A lot of traders have been utterly confounded by the way things have been playing out in the markets lately. In particuarly, I have seen numerous questions as to why better than expected economic data – like last week’s Q3 US GDP reading – is actually seeing the dollar get sold off rather than bought. The question these traders and investors have is “Why is good news not good for the dollar?”
First of all, I’ll repeat what I’ve said many, many times now:
In the current market cycle, good economic news is bad for the dollar.
Why? The main reason is that there’s still a strong risk aversion or flight to quality element in the markets. By that I mean market players are still skittish about things and prone to quickly move from “risky” markets to low risk ones if they get bad news. That’s why you will often see US Treasury Bonds rallying in conjuction with the dollar, at the same time as commodities are being sold along with stocks.
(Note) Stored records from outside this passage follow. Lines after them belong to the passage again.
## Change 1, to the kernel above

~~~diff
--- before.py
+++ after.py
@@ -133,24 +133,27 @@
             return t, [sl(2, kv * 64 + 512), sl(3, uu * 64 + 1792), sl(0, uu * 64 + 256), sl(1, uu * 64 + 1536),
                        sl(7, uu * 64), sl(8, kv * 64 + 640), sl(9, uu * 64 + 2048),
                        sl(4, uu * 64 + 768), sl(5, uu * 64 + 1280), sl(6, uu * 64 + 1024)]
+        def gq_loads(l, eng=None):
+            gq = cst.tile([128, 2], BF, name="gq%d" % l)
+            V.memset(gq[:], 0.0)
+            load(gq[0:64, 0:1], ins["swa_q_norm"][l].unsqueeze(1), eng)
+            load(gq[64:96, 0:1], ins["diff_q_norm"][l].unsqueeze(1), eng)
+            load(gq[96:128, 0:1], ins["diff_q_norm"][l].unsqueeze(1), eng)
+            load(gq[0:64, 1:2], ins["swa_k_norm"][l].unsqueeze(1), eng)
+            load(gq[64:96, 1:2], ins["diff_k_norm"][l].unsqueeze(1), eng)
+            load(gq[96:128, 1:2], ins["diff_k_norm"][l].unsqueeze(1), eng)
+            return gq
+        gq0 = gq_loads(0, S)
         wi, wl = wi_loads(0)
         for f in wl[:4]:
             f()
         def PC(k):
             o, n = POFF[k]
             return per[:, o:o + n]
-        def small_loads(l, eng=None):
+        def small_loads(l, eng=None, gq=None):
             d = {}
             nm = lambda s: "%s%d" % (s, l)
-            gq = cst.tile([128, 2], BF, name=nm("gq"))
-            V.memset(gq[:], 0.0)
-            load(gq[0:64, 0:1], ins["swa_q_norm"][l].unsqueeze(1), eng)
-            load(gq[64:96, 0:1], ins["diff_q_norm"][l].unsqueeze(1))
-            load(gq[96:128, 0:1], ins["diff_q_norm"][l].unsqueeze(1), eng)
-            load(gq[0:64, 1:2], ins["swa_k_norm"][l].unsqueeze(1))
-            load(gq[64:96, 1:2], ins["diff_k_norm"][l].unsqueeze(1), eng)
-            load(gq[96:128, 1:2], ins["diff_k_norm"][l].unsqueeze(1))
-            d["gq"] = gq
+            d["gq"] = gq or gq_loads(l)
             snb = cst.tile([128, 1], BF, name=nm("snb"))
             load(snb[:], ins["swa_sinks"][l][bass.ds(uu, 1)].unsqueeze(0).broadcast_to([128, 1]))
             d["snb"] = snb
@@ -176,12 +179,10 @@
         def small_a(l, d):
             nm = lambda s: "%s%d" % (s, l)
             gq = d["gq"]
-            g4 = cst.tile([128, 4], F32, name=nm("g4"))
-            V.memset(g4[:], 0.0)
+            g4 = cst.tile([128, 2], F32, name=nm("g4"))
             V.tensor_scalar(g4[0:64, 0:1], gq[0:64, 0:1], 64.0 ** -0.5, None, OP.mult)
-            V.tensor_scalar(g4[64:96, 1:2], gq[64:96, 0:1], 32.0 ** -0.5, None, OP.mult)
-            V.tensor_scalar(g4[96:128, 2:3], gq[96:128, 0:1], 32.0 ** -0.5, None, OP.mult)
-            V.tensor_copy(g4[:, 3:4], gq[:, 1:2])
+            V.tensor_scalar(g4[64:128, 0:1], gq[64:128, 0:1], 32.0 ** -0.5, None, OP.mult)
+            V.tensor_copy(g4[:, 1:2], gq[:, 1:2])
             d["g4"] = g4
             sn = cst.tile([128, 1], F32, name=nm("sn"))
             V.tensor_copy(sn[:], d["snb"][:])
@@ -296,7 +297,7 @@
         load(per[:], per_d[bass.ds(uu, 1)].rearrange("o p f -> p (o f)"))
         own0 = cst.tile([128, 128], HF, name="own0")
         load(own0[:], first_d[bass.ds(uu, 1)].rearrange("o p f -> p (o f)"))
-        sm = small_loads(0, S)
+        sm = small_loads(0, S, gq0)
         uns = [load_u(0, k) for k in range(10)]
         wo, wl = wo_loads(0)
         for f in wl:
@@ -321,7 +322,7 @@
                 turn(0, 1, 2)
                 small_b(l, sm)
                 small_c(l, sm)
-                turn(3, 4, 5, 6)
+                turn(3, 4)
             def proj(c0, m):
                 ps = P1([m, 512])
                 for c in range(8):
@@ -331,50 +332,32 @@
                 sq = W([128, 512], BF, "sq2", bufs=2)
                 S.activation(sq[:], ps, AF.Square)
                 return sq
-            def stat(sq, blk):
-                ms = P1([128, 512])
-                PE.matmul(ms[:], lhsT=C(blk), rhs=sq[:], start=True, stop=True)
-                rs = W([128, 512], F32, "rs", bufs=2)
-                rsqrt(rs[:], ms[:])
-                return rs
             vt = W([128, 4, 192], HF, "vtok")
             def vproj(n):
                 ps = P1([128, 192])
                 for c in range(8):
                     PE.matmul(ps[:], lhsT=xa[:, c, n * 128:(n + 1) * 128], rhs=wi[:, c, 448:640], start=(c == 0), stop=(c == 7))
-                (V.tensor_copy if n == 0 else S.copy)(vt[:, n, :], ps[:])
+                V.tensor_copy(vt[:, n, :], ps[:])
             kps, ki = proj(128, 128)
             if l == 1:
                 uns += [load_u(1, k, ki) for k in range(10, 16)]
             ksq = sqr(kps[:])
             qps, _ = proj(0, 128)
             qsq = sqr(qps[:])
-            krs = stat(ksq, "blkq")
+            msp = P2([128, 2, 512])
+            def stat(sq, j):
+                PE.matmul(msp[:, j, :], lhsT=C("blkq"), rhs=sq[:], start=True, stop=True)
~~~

Makes sense, right? Traders and investors will move out of markets which are more inclined to perform well in good economic conditions than bad. That money then goes somewhere safer, like Treasuries, which of course are denominated in dollars.
That brings me to my main point, though.
It’s the movement of money, not economic data or news, that drives prices.
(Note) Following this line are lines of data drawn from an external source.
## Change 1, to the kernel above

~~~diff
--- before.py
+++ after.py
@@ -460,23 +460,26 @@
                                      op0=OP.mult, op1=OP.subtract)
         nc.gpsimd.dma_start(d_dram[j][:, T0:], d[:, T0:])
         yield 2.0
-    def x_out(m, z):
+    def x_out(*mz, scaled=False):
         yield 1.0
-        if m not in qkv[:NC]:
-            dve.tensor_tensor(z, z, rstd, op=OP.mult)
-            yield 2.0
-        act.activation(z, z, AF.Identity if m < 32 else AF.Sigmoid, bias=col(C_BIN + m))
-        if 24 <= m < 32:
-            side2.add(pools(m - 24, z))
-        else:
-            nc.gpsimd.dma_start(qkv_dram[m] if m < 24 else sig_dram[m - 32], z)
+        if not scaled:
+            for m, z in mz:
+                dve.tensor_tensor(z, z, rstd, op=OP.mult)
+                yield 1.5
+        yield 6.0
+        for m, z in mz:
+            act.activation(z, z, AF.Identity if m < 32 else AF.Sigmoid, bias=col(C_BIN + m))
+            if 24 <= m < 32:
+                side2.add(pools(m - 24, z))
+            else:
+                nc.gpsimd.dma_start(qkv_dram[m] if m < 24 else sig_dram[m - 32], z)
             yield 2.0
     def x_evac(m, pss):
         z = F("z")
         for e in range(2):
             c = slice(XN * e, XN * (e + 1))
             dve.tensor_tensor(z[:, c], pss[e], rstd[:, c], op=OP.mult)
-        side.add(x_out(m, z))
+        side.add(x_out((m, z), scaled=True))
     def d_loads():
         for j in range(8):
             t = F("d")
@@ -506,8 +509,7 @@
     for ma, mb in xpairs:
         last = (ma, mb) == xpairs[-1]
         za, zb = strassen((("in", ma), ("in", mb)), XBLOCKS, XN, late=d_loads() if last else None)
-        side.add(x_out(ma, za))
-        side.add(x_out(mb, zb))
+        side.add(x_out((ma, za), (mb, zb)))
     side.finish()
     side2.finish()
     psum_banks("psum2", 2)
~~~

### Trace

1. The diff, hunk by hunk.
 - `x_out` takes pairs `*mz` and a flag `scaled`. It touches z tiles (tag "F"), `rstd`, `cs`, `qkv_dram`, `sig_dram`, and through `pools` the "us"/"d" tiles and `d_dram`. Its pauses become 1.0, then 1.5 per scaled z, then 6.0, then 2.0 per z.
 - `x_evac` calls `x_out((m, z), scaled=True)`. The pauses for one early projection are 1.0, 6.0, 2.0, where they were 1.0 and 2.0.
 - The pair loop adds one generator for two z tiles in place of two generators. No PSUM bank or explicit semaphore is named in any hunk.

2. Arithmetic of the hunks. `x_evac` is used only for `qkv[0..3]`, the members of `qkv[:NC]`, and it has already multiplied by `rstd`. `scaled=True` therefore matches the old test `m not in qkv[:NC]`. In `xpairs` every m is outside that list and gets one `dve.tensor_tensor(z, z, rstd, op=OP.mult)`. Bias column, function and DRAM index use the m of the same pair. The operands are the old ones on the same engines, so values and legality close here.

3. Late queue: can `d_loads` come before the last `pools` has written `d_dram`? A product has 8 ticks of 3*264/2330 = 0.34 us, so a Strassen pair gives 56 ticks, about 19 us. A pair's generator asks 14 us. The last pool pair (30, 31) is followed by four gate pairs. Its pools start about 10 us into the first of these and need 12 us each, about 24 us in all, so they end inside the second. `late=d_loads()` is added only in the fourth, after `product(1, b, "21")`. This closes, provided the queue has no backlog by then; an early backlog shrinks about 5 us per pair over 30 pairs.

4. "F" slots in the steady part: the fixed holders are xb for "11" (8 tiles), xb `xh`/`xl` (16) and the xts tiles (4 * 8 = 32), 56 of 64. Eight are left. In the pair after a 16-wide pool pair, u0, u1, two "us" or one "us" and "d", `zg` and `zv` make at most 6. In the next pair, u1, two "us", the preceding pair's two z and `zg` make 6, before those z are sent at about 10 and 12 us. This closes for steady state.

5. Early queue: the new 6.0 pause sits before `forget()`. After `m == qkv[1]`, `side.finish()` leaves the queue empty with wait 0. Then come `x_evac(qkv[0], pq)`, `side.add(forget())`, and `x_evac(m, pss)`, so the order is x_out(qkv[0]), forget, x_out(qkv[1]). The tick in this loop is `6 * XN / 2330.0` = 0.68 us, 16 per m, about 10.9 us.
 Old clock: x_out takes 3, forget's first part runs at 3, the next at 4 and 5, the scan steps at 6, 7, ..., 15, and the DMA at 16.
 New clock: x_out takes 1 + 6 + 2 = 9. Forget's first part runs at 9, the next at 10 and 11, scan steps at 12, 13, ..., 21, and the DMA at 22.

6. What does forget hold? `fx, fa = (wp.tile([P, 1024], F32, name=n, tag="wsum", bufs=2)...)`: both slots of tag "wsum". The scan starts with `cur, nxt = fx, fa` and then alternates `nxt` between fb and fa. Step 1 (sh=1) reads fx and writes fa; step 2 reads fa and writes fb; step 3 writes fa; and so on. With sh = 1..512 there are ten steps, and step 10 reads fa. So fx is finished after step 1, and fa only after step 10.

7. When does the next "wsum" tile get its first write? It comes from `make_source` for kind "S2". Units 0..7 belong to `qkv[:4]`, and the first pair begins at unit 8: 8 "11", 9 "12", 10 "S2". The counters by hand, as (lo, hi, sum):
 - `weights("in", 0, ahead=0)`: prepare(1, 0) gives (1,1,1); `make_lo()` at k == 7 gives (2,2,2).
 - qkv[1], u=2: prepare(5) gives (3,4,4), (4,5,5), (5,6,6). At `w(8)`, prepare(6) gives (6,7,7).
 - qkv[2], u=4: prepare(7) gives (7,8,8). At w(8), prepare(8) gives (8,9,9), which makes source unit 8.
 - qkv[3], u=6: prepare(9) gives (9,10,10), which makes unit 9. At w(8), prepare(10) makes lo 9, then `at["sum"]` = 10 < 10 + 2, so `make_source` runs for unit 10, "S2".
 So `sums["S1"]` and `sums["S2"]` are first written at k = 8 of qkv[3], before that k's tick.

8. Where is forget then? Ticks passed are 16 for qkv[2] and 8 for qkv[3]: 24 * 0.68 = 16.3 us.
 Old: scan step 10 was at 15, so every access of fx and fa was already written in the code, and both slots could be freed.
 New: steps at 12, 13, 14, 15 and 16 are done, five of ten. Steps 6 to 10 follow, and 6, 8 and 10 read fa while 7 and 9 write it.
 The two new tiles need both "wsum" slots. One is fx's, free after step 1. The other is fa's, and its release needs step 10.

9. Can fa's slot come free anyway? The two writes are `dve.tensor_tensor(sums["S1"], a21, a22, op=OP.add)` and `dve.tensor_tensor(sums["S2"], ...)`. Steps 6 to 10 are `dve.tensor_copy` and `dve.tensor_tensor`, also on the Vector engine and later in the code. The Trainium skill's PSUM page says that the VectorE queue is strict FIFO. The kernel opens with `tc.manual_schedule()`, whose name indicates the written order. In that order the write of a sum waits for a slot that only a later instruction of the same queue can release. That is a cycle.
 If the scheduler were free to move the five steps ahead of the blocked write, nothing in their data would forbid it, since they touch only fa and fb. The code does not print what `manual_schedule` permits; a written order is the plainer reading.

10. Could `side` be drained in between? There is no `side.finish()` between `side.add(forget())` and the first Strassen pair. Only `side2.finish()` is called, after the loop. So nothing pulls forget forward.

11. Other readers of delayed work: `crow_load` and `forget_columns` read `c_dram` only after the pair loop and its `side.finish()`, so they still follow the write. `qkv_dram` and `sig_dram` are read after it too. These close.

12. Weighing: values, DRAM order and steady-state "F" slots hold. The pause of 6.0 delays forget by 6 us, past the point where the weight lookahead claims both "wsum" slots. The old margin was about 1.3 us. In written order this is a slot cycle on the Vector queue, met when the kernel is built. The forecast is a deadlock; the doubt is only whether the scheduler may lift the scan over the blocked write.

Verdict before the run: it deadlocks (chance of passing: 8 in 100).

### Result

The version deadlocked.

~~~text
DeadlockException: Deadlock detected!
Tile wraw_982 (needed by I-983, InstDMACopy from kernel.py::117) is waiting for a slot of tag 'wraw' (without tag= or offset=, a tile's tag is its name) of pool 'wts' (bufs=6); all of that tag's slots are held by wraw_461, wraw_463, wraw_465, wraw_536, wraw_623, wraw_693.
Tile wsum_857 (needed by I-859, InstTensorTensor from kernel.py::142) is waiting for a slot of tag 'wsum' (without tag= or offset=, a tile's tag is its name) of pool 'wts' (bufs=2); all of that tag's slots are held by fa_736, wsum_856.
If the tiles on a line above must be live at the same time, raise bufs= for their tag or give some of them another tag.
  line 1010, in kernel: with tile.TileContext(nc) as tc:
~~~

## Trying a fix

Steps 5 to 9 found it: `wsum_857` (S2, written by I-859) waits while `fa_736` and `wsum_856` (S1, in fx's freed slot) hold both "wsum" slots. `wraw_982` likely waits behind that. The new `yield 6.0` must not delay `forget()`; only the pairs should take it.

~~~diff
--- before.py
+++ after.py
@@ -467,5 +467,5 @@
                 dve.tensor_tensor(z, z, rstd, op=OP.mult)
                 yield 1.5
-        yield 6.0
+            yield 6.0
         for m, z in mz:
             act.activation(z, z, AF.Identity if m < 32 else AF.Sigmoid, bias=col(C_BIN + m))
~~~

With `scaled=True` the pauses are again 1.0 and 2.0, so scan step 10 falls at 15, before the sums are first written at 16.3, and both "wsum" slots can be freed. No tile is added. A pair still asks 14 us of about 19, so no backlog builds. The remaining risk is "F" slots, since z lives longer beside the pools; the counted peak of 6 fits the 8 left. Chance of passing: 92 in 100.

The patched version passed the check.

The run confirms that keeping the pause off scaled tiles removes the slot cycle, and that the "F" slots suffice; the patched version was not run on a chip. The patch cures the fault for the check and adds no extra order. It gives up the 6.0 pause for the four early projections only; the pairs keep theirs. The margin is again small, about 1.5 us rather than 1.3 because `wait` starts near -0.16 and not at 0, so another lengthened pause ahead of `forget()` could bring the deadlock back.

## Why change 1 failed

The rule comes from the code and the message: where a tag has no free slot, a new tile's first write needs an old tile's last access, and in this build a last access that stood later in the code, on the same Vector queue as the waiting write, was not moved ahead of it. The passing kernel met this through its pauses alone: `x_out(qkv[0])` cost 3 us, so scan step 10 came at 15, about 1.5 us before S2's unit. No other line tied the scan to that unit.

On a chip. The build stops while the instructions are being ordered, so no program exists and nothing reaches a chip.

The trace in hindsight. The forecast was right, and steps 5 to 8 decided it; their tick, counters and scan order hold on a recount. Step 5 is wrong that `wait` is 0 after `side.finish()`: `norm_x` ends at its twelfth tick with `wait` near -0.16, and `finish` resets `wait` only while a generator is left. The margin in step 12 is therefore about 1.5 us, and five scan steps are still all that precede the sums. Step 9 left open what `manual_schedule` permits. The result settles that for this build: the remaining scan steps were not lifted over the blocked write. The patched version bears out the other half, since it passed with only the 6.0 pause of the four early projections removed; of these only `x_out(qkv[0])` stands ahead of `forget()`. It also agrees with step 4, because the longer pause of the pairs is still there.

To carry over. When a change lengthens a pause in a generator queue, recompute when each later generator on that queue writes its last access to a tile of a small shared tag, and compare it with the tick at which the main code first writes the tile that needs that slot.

People get WAY too wrapped up in the economic releases. Big money action – the real driver of sustained price moves – is not reacting to a GDP figure which is probably going to be revised anyway, and has some warts when you look closely.
Do the markets react to data? Yes, they do, but it’s more about the data giving the market an excuse to do what it’s already inclined to do anyway. That’s why strong bull markets often trade positively on good news but more or less ignore bad stuff, and the other way around for bear markets. This is why it’s a good idea to watch how the markets react to news and data, because it can tip you off to potential changes in market sentiment.
Those already max long cannot buy more.
Also keep in mind that traders are to a greater or lesser degree constrained by the positions they already hold. If a portfolio manager is already as long IBM as he wants to be or is permitted within the fund’s guidelines, he isn’t going to buy anymore of it no matter how good the earnings news. At that point he can only be a seller of stock.Â
Now imagine a large portion of the market already as long as it wants to be or can be and you’ll understand why sometimes markets react negatively to positive news. That’s the underlying reason for the “buy the rumor, sell the news” market reactions.
So if you’re not planning on being a purely mechanical technical trader and/or want to understand why the market is doing what its doing, I strongly recommend that you learn to read the price action in relation to data, news, and cross-market analysis to understand where the money is and where it’s going.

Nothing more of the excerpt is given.